Lapid addresses business owners
Lapid addresses business ownersLiat Mendel

Finance Minister Yair Lapid said Wednesday that hareidim are “industrious and intelligent workers” and called on business owners to employ them. He spoke at the Fifth Conference for Small and Medium-sized Businesses (SMB).

The minister, who leads the secularist Yesh Atid party, began his address by referring to the financial worries the business owners must live with. “My wife's parents have a small business,” he related. “They have a store. And in the last 25 years I have learned, through them, what the life of a small business owner is like. I learned that the most central element in the life of a small business owner is anxiety.

"Small business owners are always worried. That is the big difference, the absolute one, between an independent business owner and a salaried employee,” Lapid said. “Because a salaried employee, even if he is the most dedicated worker in the firm, even if he stays at the workplace until 9 p.m. of his own initiative, once he goes down to the parking lot, he leaves it behind him.”

The state has turned into something that worries the small businesses instead of helping them, said the journalist-turned-finance minister. “A sample survey carried out between January 2012 and June 2013 showed that 67% of the payments that the state paid its suppliers were carried out late. Many of these suppliers are small businesses that cannot really do anything about this. They will not sue, because it is expensive and complicated, and they will not go work with another client, because there is no 'spare' country here that they can do business with.”

Lapid called the phenomenon unfair. “There is no justification for small suppliers, which are struggling for daily survival anyway in a difficult economic reality, to have to give the state, which is the main buyer in the market, interest-free loans from their private money.”

"Hire hareidim, they're looking for work now"

Lapid, who has been the target of hareidi anger due to legislation and comments that have painted him as a fierce detractor of their way of life, also urged employers to hire hareidim.

"The state is facing a great challenge these days and it needs your assistance,” he told his audience. “The request is a simple one: hire hareidim. Employ them. Following the legislation of the Equal Burden Law, tens of thousands of hareidim are now looking for work.

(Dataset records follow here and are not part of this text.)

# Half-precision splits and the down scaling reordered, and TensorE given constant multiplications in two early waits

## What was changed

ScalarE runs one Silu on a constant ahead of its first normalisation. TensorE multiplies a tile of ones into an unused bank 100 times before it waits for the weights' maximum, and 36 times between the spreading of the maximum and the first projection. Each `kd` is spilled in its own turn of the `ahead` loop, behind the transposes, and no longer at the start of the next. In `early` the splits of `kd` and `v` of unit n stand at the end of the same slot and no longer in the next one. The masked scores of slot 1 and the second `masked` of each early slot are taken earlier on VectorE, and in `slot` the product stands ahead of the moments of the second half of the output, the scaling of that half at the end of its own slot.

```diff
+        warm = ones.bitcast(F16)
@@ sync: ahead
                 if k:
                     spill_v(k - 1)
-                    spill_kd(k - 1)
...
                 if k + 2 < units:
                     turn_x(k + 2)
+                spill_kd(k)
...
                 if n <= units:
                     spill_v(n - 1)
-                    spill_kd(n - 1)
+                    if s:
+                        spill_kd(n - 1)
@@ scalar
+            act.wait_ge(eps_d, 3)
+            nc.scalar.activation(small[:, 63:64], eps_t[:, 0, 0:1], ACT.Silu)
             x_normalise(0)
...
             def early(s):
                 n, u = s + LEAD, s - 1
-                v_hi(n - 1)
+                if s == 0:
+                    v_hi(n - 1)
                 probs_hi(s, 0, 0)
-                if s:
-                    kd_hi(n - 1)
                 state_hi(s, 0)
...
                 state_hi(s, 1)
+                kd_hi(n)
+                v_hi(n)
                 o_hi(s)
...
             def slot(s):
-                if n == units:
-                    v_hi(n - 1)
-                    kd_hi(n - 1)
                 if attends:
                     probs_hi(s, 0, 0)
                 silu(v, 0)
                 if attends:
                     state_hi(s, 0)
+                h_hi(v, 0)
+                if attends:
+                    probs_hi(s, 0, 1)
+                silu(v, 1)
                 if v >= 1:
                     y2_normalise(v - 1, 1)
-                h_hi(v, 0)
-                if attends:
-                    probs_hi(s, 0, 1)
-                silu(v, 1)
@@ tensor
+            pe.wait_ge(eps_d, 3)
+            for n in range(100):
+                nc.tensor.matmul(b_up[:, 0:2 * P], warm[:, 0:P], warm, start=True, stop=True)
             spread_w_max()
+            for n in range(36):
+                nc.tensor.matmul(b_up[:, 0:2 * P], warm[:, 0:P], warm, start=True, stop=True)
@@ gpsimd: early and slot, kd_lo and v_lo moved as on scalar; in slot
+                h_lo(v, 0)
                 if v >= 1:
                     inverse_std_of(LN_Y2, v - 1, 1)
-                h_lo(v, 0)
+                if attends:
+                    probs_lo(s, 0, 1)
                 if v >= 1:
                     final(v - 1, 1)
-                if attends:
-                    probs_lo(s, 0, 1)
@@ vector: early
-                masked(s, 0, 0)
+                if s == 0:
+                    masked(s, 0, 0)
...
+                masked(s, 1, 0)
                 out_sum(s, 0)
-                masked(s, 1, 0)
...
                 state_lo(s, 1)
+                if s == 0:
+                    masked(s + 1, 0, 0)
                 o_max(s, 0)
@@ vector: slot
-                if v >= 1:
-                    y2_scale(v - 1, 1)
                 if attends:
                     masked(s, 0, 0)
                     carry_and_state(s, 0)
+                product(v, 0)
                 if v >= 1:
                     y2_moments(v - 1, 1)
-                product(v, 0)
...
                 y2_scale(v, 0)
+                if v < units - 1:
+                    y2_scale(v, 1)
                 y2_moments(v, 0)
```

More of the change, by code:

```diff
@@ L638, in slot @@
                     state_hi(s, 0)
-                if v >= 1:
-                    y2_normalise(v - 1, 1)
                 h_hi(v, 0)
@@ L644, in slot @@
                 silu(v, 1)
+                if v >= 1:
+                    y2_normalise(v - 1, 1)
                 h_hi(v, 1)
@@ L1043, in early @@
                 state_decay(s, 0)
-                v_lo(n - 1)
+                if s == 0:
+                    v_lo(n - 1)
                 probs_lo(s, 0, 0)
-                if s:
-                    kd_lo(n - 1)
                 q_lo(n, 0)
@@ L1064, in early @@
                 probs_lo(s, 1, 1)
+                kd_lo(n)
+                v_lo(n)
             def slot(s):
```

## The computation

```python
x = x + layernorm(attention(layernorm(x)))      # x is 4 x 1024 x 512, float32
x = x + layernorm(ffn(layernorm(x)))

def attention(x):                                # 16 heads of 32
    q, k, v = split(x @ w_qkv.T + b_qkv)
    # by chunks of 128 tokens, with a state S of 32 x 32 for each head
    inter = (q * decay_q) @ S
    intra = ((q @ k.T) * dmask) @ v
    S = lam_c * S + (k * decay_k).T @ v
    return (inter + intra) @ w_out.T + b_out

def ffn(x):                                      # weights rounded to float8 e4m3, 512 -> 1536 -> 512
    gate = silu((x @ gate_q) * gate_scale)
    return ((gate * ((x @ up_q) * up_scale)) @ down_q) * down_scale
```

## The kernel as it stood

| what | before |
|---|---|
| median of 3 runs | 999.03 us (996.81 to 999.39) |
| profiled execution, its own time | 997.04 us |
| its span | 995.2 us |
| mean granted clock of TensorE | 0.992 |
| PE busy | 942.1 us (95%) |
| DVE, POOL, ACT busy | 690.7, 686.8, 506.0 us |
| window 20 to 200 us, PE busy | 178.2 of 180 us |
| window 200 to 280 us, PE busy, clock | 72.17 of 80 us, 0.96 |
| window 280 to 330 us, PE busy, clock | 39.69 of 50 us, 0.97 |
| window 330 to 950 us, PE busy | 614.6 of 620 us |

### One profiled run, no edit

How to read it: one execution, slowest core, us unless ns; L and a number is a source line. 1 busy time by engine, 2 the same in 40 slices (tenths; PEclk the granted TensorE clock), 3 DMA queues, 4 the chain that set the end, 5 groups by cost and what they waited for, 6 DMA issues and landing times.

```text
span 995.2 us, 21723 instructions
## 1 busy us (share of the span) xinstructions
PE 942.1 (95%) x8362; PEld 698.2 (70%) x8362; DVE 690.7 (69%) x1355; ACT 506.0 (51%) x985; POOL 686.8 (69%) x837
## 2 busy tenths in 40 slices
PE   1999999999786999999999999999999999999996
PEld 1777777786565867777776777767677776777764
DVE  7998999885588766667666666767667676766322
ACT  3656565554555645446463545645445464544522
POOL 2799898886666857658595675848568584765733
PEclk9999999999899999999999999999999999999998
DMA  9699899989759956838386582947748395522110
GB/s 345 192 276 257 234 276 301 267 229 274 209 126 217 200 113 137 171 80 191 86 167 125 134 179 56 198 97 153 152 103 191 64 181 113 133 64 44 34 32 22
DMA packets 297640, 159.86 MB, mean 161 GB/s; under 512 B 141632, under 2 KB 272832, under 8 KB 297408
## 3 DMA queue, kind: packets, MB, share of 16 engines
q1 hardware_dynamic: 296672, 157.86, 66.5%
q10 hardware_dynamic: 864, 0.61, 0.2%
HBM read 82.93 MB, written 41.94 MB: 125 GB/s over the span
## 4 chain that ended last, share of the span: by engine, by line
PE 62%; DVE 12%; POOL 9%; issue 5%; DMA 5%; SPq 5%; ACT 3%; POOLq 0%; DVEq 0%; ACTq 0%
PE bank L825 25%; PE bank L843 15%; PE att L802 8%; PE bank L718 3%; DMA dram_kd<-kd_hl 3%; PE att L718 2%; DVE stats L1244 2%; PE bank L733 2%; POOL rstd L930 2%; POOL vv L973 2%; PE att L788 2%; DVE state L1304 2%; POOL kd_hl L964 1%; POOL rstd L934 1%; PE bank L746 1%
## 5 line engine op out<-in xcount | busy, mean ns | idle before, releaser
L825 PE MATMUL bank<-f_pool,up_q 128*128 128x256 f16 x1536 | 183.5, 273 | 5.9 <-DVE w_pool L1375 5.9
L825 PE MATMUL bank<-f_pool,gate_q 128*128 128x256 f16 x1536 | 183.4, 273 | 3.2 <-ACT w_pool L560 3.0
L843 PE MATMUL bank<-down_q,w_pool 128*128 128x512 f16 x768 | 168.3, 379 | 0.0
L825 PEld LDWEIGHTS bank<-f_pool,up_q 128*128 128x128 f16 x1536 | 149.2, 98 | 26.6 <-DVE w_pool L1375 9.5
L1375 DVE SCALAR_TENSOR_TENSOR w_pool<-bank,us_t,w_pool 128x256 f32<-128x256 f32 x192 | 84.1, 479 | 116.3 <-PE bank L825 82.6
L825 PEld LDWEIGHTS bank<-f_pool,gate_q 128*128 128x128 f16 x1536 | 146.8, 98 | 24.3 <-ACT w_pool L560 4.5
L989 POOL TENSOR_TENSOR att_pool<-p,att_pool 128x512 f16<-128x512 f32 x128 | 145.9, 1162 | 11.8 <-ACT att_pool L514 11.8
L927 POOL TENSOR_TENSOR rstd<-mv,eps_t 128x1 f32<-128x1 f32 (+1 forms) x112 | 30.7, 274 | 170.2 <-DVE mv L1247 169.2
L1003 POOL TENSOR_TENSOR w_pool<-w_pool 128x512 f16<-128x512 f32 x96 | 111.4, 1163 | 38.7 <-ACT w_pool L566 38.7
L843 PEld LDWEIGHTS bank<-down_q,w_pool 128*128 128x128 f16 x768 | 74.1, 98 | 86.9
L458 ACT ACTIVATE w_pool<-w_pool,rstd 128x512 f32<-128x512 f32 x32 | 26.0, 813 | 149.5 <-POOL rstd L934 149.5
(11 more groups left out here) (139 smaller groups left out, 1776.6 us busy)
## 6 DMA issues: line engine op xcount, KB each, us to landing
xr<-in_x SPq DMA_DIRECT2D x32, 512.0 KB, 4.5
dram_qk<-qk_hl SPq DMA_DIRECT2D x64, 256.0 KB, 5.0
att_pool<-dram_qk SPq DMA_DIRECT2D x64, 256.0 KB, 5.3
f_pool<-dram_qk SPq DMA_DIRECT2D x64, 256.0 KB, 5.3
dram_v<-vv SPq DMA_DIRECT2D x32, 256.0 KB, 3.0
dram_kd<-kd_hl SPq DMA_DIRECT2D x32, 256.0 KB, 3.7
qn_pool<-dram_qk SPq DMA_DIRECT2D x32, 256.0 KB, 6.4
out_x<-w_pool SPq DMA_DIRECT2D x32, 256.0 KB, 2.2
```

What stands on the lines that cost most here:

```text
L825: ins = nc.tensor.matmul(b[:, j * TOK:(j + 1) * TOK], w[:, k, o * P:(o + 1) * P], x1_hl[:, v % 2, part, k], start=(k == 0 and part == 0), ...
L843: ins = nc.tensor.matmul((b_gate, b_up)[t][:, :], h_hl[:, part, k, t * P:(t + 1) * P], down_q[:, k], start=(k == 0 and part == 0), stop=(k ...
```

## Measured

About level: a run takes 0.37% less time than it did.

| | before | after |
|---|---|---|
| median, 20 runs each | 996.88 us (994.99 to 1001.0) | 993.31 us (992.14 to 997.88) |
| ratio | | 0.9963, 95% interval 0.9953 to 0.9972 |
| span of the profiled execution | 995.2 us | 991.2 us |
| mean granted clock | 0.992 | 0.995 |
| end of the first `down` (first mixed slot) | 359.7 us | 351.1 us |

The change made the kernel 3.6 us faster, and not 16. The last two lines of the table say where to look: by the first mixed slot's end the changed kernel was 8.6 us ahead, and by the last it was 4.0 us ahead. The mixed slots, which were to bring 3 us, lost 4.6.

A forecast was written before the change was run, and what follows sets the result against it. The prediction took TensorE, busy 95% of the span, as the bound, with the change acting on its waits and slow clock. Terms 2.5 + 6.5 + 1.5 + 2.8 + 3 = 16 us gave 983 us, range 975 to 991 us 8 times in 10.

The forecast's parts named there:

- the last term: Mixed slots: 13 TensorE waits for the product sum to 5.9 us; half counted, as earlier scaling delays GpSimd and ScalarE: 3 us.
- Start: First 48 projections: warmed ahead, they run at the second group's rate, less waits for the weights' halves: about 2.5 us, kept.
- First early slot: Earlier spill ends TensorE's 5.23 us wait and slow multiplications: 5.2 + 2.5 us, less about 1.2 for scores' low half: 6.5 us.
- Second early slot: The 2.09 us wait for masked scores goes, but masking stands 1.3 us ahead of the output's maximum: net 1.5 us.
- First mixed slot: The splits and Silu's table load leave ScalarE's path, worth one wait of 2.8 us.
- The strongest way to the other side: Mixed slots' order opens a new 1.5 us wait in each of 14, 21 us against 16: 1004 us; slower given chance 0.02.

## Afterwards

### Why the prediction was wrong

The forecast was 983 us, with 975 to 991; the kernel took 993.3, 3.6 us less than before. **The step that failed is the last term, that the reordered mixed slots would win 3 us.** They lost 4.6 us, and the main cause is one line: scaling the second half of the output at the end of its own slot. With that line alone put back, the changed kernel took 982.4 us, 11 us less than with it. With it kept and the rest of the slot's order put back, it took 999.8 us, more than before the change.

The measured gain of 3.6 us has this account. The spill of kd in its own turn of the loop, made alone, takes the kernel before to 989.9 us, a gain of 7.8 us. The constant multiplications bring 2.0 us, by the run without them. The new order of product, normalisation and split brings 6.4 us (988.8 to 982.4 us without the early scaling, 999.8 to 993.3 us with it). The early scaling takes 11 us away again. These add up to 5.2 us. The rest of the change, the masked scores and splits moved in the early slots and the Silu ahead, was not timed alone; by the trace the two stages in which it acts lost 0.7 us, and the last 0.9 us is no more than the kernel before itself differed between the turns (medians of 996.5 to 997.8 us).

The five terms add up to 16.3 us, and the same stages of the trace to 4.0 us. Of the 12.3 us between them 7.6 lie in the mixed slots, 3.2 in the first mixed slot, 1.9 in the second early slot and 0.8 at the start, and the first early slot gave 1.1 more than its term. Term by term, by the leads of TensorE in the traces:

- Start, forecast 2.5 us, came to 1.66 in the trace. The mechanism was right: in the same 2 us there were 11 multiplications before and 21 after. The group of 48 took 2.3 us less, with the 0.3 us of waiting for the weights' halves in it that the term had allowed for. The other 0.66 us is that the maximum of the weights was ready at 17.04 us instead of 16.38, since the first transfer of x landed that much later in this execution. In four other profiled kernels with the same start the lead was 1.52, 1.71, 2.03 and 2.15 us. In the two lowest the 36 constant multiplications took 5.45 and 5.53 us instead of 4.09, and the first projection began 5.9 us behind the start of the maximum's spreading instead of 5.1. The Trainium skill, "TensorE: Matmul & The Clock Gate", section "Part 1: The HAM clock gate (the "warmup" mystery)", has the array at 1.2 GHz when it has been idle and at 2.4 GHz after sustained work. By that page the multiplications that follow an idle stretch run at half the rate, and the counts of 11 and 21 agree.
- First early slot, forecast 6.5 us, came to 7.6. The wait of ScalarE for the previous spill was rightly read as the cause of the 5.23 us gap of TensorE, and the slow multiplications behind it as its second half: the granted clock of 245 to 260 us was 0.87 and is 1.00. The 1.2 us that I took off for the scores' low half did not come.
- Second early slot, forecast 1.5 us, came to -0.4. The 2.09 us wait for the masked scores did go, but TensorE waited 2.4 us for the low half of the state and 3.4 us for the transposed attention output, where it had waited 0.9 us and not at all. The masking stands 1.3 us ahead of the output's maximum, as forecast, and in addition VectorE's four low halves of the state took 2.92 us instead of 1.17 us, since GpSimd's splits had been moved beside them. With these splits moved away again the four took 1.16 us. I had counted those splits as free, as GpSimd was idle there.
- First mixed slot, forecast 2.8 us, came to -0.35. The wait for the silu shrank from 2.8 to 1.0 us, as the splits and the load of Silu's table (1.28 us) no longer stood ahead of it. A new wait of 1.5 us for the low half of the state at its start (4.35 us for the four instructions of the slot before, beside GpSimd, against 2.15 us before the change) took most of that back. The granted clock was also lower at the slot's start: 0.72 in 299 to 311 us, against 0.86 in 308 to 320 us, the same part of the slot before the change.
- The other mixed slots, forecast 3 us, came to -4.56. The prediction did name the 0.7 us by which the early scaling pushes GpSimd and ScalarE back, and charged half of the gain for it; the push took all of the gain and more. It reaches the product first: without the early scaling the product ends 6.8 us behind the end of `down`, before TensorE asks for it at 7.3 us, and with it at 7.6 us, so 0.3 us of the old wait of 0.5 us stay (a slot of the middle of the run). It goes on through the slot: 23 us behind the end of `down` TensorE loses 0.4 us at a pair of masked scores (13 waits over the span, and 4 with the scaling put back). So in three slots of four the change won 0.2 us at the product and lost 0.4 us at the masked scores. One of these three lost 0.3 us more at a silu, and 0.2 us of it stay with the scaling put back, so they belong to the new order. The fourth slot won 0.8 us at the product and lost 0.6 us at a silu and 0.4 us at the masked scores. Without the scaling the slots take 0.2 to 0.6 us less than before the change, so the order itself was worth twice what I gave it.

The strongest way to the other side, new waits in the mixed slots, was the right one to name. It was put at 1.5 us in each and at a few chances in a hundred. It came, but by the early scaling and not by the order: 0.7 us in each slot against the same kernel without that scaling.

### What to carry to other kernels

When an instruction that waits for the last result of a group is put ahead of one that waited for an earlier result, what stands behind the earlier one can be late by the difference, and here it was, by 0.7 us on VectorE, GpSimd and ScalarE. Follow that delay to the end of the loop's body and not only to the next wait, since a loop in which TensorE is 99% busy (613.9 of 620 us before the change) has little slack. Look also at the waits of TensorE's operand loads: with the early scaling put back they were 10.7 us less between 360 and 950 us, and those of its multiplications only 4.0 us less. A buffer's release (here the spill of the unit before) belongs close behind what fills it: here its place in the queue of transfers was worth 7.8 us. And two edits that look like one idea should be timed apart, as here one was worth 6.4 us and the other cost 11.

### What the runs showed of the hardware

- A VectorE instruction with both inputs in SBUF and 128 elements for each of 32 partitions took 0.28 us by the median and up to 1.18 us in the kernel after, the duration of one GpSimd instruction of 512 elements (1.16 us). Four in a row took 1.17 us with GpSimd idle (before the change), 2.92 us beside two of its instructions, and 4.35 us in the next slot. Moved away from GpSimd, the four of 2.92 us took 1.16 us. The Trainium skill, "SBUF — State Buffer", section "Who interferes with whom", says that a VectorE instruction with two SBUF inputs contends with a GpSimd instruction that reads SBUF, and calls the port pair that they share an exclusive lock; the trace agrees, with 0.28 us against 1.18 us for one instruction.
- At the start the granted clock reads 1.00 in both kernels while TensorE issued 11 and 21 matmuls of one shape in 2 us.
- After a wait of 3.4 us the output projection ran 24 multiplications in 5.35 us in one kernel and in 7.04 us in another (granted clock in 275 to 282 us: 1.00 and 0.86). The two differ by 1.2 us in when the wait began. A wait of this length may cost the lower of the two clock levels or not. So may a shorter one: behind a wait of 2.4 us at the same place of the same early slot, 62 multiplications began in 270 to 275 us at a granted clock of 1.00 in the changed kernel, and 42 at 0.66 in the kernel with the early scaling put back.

"Take them,” he requested. “I know it's not simple. People ask themselves questions: how do we get by with the kashrut? What do we do if a woman in a spaghetti-strap top enters my business? How do we create a work environment in which we all get along together? I am not saying for one moment that all of these have simple answers, but it is completely possible.”

Lapid insisted that there are already tens of thousands of businesses that employ hareidim, which have found solutions to problems like these. “The important point is that if we, as a human society, do not respond to the challenge of integrating hareidim into the work market, if we only demand that they enlist to the military and work, without enlisting ourselves to help them integrate into Israeli society, we have done nothing.”

"Anyone who made this effort,” the minister added, “ultimately benefited from it. Because they are industrious workers, and intelligent, and they learn fast, and they will know how to show you gratitude for giving them a chance.”